For the first 13 minutes, the Golden Grizzlies gave their fans plenty to cheer about. Oakland held a five-point advantage just before Nelson's injury.
Then, the unthinkable happened. Nelson fell to the court after getting hit hard. He needed six stitches above his eye and later returned to the game, but the damage had been done. Oakland's hopes for an upset rested, at least partly, on its senior leader.
"It definitely changed the whole game," Kampe said. "We just stopped guarding. When he went out, we were like, 'Well, OK, we can't win.' "
The Panthers had 13 points at the time of the injury. They scored 76 more in the final 27 minutes of a 23-point win.
"After going back and looking at it, it made me angry," Kampe said.
Of course, Oakland had other reasons to be angry. Like drawing a No. 14 seed and being forced to play Pitt in the first round. The Golden Grizzlies won 20 of their final 21 games going into the tournament, had a solid RPI (53) and thought they deserved a better placement.
But the NCAA Tournament is ancient history. Kampe's solution now: Get back to the NCAA Tournament and give it another try. And watch out for flying elbows.
While Nelson is gone, the best player in the Summit returns to Oakland: 6-11 senior center Keith Benson (17.3 ppg, 10.5 rpg). The league MVP showed he could play with the big guys, scoring 28 points and grabbing nine rebounds against Pitt.
It wasn't the first time Benson had put up numbers against the nation's elite. In an earlier game against No. 1 Kansas, Benson scored 20 points to Jayhawks star Cole Aldrich's four. Benson blocked Aldrich's first two shots.
"We think, if he has a great year, he could be a lottery pick," Kampe said.
Kampe isn't going to ask Benson to make any changes in his game.
"I want him to repeat what he did last year," Kampe said. "We're going to feed him the ball and he's going to get fouled a lot."
Benson has some help, starting with 6-2 senior guard Larry Wright (11.0 ppg, 2.5 rpg).
"We need a higher three-point field goal percentage [.333, 54-of-162] from him," Kampe said. "We see a lot of goofy defenses because of Benson. The guys they leave to double down have to step up and make shots, especially open three-point shots. He was inconsistent with it. Everything else about his game, I love."
The other starter inside will be 6-9 senior Will Hudson (6.0 ppg, 4.9 rpg).
"Next year after the season's over, when everyone's talking about losing Benson, I'm going to be saying 'Yeah, but the guy we really have to replace is Hudson,' " Kampe said. "He does all the little dirty work. He's not as efficient offensively as we would like him to be. He'll get better this year."

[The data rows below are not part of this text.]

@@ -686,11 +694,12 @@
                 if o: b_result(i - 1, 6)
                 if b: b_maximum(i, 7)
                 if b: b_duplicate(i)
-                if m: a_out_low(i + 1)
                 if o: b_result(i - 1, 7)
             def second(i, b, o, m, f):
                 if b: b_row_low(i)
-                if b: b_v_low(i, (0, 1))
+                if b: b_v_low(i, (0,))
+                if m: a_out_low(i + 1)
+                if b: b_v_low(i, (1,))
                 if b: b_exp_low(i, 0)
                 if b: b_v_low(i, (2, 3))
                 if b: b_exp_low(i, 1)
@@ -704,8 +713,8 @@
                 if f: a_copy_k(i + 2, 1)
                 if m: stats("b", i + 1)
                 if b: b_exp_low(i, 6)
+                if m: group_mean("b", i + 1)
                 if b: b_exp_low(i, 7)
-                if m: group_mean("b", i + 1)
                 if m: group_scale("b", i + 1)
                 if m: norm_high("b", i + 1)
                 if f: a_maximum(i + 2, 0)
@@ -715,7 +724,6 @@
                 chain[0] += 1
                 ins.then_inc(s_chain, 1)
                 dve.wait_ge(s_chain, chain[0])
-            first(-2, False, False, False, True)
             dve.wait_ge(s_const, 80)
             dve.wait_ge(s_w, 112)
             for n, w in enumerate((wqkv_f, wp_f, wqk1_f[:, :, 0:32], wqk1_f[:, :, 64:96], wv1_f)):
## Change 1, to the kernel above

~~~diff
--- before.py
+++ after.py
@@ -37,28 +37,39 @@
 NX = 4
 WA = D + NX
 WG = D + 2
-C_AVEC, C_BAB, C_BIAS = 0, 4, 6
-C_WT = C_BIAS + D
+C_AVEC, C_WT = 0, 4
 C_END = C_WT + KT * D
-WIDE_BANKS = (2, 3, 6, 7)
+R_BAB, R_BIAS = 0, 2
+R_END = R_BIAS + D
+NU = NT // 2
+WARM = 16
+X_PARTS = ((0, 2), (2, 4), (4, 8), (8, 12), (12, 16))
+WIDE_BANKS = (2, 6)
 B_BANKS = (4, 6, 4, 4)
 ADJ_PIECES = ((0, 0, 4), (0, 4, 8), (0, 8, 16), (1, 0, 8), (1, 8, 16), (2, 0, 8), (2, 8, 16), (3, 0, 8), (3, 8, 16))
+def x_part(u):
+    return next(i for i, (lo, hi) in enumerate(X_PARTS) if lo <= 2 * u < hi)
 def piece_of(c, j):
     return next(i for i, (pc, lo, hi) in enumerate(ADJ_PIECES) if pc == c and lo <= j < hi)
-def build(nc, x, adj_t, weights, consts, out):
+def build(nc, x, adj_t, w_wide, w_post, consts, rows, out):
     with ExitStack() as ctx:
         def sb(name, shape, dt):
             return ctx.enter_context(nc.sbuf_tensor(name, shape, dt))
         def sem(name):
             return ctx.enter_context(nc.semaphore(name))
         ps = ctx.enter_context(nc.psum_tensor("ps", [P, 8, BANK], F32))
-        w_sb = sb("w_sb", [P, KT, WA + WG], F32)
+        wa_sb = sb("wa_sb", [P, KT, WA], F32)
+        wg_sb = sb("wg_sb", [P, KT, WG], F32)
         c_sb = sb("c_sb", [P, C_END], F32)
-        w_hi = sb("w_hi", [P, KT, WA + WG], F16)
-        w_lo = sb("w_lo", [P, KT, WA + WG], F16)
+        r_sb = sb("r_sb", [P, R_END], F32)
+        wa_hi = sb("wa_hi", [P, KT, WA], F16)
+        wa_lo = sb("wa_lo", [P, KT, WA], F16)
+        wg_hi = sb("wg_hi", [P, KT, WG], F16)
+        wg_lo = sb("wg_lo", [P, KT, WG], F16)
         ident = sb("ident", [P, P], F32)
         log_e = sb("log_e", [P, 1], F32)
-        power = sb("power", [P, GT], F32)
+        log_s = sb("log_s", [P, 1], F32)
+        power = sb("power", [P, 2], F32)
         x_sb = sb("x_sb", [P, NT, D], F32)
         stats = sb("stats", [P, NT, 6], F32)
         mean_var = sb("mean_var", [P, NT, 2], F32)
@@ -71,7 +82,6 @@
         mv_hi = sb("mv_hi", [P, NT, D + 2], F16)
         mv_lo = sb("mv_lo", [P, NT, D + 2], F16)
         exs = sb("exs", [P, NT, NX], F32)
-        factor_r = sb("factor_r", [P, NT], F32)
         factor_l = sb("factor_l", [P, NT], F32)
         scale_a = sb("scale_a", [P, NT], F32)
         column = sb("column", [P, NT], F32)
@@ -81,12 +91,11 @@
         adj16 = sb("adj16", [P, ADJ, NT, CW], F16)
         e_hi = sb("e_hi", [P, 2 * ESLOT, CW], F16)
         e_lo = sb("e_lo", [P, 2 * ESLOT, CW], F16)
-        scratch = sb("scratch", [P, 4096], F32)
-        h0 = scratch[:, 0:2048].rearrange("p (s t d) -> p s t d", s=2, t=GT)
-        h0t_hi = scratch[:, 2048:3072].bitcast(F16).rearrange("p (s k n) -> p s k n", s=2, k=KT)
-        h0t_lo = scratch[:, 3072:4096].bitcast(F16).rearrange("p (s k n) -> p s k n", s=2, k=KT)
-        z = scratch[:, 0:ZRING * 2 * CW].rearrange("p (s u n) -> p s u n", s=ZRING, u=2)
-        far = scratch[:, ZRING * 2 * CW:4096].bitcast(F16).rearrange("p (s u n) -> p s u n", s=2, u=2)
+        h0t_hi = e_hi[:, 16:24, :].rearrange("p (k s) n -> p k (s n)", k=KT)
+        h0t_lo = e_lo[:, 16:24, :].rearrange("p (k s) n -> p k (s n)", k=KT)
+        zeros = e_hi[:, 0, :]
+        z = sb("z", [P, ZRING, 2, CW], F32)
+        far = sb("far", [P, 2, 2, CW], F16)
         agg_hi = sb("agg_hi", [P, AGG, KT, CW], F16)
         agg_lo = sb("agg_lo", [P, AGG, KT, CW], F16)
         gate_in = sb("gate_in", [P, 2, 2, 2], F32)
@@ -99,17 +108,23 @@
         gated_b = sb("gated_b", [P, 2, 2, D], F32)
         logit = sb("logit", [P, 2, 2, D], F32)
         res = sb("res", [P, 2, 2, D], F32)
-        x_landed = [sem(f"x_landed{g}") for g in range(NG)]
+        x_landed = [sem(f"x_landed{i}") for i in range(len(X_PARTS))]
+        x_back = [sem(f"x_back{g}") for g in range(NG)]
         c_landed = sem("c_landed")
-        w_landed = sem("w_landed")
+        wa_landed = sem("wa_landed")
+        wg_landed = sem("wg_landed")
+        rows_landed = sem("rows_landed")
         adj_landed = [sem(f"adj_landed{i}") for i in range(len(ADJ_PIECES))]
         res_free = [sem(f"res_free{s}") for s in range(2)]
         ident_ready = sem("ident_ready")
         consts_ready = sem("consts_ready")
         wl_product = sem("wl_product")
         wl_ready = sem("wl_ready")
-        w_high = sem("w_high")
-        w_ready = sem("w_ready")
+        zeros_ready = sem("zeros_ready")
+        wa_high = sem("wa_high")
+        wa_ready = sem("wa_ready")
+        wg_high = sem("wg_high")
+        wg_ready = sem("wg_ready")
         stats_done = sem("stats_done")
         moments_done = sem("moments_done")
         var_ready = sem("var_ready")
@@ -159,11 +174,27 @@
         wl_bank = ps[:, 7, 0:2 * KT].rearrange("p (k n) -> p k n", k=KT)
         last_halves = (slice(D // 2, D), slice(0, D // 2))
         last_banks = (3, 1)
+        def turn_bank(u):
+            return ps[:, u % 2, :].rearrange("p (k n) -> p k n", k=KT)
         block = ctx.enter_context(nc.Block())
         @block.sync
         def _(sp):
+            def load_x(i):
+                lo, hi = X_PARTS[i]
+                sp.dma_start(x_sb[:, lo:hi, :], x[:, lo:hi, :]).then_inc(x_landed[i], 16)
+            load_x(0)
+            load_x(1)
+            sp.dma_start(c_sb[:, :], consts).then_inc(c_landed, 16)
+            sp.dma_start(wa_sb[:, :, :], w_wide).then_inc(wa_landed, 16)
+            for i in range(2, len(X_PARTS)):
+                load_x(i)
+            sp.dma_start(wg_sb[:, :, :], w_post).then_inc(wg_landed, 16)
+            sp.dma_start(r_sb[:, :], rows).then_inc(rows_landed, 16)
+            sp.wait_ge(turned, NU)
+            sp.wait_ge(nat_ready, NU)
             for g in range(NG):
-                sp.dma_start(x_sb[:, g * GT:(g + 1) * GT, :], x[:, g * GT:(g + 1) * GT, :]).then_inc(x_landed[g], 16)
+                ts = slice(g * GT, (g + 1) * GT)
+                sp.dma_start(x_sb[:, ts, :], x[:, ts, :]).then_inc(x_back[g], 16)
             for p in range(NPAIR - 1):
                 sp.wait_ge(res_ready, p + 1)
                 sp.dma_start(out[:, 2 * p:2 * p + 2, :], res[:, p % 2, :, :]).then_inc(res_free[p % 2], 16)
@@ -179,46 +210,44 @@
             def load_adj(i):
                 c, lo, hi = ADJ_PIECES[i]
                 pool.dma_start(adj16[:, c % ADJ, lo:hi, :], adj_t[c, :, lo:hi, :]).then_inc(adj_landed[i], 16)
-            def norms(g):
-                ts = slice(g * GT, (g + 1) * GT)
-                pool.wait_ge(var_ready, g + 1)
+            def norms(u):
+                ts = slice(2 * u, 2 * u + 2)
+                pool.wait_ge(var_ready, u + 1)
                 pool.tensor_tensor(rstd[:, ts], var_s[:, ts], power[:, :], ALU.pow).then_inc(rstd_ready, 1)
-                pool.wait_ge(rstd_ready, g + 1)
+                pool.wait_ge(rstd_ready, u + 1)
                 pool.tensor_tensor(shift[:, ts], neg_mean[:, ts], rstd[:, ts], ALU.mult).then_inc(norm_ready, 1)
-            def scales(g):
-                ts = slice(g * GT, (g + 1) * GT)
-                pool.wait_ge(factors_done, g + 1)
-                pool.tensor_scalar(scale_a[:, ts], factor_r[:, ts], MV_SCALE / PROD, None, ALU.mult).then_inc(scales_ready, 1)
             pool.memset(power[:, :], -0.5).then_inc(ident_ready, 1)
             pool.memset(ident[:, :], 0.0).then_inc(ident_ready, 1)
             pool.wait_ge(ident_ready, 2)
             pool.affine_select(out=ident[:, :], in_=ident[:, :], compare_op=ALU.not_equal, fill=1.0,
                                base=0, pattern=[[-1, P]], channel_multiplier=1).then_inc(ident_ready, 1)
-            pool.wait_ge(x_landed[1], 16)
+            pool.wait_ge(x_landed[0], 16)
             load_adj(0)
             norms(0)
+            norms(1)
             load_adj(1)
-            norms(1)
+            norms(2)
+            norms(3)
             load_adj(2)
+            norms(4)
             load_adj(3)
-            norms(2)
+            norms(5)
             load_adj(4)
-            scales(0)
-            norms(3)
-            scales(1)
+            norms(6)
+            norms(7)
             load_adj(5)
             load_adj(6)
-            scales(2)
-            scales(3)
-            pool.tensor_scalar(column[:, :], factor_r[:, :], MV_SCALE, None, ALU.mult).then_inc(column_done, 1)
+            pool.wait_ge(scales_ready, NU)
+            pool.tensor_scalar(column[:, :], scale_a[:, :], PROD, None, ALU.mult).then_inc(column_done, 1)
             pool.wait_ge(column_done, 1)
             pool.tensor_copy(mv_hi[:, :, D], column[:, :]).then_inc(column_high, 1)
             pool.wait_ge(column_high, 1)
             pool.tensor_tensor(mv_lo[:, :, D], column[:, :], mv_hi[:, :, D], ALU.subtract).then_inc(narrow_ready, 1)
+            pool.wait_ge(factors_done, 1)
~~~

Ledrick Eackles (6.1 ppg, 2.0 rpg) will move into the starting lineup. The 6-1 sophomore is the son of former NBA standout Ladell Eackles.
"He was inconsistent as most freshmen are," Kampe said. "But when he was good, he was really good. He was great against Pittsburgh. He single-handedly almost got us back into the game. I expect him to have a really good year."
UMKC transfer Reggie Hamilton, a 5-11 junior, will take over at point guard for the prolific Johnathon Jones, who passed for 224 assists last season. His average of 6.4 assists per game was fourth in the nation.
"[Hamilton is] at the same talent level as Johnathon Jones," Kampe said. Hamilton was leading UMKC in assists when he left the program in late January 2009. His career high in assists (nine) came against his future teammates in 2008.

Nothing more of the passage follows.